Proteomic analysis reveals a role of ADP-glucose pyrophosphorylase in the asynchronous filling of rice superior and inferior spikelets.

ABSTRACT

The poor grain filling of inferior spikelets (IS) situated on the lower secondary rachis branch leads to a remarkable decrease in rice yield and quality. The AGPase small subunit 2 (AGPS2) encodes a small subunit of adenosine diphosphate-glucose pyrophosphorylase (AGPase) enzyme, which plays an important role in sucrose-starch conversion and starch biosynthesis in the grain filling of rice. In the present study, qPCR analysis showed low expression abundance of AGPS2 in IS, compared to the superior spikelets (SS), which was consistent with the lower grain weight of IS. To evaluate the molecular mechanism of AGPS2, we first identified the AGPS2 interaction network through Co-immunoprecipitation (Co-IP). In total, 29 proteins of AGPS2 interaction network were characterized by LC-MS/MS. Bioinformatics analysis revealed that, the characterized proteins in the interaction network are likely to be related to starch synthesis, sugar conversion, energy pathway, and folding/modification, and most of them were involved in the grain filling of rice. The sequent Co-IP analysis showed that AGPS2 can bind to starch branching enzyme (SBE), pullulanase (PUL) and starch debranching enzyme (DBE) and assemble into starch synthesizing protein complex (SSPC).
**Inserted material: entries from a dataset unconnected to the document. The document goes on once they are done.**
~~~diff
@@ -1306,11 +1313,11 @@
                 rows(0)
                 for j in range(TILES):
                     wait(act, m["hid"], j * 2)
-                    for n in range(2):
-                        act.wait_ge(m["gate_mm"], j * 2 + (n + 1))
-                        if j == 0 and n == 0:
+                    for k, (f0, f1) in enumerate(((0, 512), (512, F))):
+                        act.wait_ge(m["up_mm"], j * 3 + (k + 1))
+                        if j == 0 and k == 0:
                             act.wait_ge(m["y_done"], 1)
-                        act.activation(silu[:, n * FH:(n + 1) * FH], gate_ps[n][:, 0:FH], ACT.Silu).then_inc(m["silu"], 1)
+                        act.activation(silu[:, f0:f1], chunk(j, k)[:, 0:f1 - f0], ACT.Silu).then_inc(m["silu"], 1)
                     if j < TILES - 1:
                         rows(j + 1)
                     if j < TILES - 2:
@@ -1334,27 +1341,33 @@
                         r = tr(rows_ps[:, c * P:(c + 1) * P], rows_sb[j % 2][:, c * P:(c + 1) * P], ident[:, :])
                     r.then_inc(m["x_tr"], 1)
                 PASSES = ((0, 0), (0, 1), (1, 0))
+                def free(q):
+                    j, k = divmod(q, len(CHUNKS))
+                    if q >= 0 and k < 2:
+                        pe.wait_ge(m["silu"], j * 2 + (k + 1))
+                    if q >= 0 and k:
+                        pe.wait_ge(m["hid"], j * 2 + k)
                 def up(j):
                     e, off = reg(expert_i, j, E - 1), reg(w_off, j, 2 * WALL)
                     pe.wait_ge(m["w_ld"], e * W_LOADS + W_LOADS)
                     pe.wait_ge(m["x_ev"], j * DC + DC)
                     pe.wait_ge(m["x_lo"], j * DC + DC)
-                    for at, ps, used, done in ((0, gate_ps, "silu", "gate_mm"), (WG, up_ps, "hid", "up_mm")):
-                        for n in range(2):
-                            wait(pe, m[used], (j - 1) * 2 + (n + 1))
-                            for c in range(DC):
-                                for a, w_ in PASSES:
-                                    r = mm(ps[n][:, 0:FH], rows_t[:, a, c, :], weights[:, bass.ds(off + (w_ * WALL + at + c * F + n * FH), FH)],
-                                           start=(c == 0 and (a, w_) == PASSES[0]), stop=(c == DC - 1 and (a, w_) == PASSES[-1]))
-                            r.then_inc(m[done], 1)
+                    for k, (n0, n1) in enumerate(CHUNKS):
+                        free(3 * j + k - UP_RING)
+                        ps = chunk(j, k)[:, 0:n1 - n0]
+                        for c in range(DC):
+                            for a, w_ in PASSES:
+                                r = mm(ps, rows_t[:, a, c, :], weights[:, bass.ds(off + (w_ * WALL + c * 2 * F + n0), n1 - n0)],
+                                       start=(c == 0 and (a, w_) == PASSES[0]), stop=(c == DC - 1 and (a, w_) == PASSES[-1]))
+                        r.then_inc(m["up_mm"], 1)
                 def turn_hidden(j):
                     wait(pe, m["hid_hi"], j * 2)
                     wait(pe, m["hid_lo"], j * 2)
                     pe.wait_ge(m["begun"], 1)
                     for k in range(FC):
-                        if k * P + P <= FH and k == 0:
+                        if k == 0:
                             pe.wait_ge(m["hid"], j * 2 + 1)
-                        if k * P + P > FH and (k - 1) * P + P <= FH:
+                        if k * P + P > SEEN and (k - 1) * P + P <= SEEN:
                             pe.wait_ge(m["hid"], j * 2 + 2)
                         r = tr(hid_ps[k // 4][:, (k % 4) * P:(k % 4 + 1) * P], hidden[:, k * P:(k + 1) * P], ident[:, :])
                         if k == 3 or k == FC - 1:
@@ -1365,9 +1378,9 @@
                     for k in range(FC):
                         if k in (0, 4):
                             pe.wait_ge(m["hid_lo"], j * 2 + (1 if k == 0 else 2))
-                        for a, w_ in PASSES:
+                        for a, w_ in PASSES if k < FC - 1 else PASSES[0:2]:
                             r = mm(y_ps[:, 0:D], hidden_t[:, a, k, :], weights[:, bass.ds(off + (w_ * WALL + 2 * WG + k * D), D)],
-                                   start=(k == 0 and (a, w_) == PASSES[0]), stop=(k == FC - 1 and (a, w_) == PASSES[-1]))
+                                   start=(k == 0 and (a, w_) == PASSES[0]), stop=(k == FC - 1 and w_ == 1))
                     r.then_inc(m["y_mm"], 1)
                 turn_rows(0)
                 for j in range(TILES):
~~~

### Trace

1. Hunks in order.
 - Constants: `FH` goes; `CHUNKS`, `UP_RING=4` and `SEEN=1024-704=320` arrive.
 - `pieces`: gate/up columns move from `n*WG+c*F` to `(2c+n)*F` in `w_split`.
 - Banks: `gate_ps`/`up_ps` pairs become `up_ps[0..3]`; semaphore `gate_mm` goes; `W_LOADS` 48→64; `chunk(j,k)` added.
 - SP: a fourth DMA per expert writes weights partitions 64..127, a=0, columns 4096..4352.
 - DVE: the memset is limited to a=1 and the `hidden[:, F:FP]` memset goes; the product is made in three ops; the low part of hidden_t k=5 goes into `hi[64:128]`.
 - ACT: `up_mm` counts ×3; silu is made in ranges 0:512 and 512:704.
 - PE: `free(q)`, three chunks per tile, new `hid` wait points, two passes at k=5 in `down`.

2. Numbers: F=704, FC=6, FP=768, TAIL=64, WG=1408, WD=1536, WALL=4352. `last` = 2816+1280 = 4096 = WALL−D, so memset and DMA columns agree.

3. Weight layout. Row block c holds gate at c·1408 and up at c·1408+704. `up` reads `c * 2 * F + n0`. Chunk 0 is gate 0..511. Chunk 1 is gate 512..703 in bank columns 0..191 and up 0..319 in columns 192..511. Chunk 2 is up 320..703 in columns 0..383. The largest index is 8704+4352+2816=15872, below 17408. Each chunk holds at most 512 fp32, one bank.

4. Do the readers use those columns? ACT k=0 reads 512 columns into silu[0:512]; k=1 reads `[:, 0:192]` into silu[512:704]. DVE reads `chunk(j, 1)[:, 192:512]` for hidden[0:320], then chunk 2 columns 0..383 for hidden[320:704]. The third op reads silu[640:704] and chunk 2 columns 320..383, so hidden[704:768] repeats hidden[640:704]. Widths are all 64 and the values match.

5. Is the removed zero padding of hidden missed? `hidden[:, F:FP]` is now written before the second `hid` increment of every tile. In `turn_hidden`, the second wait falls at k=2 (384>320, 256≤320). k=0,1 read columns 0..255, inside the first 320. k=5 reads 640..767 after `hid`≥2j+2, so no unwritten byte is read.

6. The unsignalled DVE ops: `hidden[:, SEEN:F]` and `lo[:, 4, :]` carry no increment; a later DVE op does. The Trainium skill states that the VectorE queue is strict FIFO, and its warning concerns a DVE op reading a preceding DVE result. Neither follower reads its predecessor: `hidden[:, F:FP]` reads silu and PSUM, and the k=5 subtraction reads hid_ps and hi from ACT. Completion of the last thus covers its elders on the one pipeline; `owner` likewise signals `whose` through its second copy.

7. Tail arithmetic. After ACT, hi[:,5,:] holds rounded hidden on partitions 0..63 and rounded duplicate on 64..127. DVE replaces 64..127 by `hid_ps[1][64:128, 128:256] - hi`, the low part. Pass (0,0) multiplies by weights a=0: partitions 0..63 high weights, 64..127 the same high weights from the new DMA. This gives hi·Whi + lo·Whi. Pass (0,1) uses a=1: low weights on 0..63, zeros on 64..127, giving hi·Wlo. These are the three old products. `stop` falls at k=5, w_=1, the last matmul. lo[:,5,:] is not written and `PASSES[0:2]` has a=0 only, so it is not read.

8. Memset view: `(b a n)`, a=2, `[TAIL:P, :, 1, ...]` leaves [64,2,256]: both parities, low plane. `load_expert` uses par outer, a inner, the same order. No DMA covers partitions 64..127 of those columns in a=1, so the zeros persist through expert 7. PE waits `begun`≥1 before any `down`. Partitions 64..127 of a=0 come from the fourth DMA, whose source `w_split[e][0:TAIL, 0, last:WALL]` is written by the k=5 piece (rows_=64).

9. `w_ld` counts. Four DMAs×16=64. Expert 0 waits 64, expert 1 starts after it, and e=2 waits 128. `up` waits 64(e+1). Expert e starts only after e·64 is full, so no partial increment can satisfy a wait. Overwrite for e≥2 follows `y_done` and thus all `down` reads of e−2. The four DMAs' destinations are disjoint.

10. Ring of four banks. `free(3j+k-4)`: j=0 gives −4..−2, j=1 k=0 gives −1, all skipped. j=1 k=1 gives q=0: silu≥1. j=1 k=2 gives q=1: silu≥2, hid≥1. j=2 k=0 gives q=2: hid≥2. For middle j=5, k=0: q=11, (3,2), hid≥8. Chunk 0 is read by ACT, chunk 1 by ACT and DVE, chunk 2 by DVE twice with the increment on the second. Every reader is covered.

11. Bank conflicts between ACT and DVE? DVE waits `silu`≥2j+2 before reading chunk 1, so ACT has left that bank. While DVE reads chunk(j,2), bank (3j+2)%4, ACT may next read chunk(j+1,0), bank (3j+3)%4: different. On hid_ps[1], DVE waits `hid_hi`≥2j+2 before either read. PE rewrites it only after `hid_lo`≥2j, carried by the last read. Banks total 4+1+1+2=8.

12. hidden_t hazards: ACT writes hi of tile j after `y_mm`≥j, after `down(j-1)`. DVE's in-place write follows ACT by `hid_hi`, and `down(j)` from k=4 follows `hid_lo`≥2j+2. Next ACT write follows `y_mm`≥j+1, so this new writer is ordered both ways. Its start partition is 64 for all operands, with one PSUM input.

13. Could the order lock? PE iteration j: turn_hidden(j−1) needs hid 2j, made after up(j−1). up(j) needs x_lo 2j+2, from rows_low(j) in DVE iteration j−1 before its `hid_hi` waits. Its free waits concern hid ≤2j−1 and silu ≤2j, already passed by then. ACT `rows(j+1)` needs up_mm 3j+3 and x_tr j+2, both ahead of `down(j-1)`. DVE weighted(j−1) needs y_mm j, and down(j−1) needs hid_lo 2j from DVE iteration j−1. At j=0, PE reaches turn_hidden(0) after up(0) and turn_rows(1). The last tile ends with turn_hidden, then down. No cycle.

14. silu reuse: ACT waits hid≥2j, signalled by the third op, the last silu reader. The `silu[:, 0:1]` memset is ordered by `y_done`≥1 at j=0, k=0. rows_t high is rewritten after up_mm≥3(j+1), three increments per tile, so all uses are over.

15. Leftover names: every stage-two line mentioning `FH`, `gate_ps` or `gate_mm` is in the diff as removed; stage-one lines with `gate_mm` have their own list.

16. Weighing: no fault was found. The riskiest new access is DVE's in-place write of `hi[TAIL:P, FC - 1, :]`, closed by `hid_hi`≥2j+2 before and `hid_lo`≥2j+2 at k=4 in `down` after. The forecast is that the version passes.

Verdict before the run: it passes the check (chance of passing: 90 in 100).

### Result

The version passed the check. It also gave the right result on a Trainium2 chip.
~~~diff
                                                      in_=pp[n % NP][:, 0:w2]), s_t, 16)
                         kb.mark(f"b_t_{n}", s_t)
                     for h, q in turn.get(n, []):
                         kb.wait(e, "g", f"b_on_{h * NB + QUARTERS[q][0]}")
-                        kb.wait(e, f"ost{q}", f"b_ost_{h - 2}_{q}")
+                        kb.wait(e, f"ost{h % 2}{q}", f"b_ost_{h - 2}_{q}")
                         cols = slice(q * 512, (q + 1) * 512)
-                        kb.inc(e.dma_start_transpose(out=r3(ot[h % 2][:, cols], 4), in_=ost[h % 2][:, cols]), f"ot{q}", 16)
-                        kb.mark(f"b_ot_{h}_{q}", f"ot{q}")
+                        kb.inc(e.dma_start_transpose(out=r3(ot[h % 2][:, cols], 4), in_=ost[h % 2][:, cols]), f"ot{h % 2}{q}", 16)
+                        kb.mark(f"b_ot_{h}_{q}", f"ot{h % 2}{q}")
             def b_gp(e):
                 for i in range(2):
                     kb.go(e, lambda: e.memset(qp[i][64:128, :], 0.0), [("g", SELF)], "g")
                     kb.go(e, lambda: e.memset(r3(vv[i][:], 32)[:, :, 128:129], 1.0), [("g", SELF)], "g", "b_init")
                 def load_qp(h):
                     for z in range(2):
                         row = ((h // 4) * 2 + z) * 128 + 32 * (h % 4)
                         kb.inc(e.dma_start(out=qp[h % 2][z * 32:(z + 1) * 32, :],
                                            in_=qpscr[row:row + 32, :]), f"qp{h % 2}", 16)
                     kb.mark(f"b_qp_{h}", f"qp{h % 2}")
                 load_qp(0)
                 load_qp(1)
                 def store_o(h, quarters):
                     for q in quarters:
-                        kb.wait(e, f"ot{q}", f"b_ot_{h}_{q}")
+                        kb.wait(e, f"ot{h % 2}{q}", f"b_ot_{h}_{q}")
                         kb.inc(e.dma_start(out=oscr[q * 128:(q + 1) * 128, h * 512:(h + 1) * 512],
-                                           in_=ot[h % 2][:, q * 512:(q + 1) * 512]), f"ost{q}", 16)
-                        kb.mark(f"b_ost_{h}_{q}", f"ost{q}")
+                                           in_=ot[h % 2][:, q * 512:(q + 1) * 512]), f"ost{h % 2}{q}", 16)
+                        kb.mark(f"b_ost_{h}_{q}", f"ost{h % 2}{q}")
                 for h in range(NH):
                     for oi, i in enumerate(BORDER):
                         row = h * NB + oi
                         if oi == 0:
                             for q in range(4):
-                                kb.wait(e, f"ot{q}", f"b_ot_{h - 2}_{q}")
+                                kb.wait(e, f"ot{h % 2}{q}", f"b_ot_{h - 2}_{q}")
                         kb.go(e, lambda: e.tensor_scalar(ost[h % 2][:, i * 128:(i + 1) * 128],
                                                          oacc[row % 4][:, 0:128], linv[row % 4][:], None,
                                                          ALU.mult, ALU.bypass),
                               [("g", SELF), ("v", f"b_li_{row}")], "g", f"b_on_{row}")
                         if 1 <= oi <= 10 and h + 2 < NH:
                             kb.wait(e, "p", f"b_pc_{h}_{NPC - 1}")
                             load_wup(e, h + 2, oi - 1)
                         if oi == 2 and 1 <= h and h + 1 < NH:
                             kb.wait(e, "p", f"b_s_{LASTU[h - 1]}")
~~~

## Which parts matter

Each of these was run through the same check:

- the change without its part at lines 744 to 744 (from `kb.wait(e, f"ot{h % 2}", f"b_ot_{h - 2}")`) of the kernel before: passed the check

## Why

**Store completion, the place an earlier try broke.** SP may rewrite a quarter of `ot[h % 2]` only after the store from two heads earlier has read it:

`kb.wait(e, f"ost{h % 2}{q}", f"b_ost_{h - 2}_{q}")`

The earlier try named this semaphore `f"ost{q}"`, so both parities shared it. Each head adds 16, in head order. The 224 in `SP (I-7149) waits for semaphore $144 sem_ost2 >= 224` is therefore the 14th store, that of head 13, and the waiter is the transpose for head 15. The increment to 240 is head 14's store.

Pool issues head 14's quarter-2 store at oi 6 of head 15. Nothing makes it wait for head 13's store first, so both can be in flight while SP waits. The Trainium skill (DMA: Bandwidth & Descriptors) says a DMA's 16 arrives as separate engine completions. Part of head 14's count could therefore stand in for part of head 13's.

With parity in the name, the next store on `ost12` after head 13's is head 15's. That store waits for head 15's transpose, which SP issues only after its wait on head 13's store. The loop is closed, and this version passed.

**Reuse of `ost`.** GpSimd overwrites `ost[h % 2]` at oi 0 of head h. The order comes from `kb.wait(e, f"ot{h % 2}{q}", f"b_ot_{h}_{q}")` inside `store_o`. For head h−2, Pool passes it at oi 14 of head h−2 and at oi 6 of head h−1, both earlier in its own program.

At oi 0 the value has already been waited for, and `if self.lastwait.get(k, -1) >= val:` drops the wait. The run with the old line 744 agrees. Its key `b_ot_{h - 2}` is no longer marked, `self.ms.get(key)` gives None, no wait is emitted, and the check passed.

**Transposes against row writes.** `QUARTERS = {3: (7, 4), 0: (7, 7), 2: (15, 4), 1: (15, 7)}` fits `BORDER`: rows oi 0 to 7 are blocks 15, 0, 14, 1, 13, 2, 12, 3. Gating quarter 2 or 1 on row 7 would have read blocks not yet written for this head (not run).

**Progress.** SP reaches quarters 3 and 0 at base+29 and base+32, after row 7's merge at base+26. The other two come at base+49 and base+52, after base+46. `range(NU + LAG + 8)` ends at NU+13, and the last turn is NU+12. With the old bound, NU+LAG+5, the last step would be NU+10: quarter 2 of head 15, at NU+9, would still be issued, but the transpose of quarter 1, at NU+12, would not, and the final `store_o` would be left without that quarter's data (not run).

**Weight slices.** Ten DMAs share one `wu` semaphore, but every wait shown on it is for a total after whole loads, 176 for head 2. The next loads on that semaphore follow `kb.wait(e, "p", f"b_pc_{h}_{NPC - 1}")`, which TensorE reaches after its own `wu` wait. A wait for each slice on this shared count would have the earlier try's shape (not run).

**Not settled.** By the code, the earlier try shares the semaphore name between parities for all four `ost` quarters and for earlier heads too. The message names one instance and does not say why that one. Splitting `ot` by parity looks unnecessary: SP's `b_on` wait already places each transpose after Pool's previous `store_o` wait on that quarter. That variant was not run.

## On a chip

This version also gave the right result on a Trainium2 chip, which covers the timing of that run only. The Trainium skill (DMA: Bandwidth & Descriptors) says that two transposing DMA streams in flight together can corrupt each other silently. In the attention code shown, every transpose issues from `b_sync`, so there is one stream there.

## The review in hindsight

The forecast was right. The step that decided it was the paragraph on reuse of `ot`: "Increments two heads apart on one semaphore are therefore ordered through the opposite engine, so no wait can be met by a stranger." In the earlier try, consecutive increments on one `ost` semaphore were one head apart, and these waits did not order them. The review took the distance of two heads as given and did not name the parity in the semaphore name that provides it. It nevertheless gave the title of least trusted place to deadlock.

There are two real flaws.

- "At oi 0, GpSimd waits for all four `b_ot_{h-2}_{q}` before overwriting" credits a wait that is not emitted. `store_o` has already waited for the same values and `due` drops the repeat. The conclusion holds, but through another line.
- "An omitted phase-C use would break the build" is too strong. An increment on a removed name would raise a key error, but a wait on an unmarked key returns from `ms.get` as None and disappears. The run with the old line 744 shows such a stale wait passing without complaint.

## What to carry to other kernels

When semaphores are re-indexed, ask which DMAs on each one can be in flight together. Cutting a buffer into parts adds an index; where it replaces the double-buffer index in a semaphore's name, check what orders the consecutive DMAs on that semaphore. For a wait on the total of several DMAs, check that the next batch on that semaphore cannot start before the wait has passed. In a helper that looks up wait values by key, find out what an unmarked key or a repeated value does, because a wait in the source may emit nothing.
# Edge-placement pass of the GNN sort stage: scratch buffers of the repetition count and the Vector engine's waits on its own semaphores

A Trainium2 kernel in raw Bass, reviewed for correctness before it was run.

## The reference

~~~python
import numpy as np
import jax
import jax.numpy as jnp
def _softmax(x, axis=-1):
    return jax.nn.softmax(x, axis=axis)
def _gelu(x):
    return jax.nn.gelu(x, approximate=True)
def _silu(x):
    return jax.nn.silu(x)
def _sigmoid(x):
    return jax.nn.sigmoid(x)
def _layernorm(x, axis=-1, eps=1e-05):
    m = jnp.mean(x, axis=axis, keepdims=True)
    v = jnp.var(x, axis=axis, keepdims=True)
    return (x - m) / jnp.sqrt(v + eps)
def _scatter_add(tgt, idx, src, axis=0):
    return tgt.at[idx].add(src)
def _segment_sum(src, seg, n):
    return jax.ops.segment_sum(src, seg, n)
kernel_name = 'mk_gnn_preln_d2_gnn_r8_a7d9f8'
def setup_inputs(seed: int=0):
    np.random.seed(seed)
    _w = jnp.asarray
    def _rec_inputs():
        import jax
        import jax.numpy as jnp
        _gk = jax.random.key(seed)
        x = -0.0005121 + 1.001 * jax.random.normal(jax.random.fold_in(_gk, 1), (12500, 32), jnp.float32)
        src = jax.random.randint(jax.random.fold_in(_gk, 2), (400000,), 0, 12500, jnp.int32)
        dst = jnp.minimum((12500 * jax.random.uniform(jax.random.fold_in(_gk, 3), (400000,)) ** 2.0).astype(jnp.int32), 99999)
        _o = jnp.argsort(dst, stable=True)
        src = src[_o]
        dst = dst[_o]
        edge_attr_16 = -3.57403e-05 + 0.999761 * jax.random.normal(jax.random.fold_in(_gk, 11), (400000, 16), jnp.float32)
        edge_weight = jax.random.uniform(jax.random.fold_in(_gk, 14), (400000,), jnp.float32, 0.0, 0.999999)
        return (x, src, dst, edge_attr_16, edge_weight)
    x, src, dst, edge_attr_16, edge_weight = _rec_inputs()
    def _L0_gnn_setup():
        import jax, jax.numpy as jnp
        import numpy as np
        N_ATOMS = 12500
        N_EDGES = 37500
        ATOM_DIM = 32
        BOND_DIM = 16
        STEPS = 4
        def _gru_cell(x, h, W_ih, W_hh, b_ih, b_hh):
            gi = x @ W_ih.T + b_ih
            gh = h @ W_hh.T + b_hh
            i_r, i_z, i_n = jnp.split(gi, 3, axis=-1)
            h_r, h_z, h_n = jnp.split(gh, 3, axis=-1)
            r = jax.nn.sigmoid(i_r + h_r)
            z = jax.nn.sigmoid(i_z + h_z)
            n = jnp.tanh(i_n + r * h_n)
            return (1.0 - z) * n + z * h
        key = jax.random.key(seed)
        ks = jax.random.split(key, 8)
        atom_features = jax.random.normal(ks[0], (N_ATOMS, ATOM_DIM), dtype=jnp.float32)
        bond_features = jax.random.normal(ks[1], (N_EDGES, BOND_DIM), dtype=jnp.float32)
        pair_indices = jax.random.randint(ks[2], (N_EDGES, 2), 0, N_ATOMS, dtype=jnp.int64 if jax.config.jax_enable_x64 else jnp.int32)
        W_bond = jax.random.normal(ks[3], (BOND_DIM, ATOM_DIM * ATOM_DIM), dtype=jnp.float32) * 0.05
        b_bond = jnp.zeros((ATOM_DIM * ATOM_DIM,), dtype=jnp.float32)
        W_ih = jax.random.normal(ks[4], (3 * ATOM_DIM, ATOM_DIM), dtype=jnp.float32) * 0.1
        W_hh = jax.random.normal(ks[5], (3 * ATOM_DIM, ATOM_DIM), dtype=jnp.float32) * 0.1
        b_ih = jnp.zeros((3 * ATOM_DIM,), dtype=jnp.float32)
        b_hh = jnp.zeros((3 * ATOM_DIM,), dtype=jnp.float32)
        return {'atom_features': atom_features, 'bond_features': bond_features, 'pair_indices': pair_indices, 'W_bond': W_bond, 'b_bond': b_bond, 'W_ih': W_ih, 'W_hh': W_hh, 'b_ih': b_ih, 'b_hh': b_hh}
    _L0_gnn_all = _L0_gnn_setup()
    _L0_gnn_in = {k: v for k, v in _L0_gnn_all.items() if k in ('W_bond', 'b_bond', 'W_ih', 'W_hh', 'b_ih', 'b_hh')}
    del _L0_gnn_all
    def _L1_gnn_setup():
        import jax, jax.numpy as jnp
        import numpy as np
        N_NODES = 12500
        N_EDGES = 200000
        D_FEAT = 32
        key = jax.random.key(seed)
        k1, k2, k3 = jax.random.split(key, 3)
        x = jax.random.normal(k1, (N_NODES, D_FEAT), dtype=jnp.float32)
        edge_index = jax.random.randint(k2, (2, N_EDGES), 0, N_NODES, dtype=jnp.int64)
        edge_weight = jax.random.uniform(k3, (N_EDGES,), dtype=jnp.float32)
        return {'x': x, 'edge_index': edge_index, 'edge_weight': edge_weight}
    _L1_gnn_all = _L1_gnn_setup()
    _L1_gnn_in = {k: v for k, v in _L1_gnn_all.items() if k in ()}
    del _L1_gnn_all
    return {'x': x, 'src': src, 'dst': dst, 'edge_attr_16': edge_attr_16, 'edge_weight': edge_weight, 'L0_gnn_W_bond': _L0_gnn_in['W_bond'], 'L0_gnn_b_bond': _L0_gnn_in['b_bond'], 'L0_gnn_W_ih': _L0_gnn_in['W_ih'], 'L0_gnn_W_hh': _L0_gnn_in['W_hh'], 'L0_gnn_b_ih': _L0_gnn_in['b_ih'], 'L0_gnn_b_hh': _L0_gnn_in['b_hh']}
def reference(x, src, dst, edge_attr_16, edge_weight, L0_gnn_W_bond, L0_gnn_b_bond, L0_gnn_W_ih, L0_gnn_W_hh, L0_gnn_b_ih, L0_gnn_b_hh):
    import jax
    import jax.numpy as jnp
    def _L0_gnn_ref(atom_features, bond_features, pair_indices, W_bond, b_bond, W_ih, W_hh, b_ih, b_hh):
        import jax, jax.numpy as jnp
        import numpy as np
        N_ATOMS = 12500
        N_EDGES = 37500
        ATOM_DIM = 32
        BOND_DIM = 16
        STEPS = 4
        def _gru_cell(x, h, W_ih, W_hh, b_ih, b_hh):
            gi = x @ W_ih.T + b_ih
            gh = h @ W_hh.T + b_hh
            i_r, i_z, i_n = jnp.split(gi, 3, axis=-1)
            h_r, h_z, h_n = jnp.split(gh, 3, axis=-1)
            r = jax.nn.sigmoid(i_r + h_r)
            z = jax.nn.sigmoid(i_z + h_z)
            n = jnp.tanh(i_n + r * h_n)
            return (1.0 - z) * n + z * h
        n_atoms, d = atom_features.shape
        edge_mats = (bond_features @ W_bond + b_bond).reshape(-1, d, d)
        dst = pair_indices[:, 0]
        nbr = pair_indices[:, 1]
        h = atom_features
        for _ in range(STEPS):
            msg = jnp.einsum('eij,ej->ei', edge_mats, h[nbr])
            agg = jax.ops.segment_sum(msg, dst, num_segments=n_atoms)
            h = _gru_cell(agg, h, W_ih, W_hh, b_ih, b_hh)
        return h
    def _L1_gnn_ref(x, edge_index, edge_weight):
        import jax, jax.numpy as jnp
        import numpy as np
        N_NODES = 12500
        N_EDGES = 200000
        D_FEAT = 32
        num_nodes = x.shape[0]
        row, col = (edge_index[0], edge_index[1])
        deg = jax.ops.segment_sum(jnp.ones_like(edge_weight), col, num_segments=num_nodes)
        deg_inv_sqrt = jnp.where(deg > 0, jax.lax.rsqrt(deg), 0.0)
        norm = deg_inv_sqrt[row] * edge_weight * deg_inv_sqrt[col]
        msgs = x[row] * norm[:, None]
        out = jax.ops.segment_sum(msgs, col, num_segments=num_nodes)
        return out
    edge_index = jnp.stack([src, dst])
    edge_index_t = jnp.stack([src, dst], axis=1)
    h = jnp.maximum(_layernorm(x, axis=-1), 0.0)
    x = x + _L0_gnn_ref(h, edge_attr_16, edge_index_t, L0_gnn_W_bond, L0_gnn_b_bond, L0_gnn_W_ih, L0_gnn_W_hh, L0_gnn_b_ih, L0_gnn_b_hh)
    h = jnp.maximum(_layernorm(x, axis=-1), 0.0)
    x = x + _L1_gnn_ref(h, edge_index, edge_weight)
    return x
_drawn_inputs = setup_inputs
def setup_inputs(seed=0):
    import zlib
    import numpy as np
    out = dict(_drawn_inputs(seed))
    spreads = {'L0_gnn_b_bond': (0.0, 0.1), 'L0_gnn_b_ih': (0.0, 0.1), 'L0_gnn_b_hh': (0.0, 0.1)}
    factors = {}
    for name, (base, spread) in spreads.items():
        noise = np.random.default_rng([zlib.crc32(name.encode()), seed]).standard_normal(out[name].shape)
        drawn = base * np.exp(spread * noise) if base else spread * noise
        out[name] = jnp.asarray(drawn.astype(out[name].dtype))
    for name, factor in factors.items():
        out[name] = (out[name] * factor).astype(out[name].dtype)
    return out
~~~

In addition, the 14-3-3 protein GF14e was also found to interact with AGPS2. Further analysis by qPCR showed that the expression of GF14e was much higher on IS than on SS. The qPCR results also showed that the expression of GF14e was relatively stable in SS, but changed significantly in IS under alternate wetting and moderate soil drying (WMD), which is consistent with the AGPS2 expression pattern. Our present work provides direct molecular evidence for the different expression patterns of AGPS2 in SS and IS, which could be greatly helpful for the molecular amelioration of the poor grain filling of IS in rice.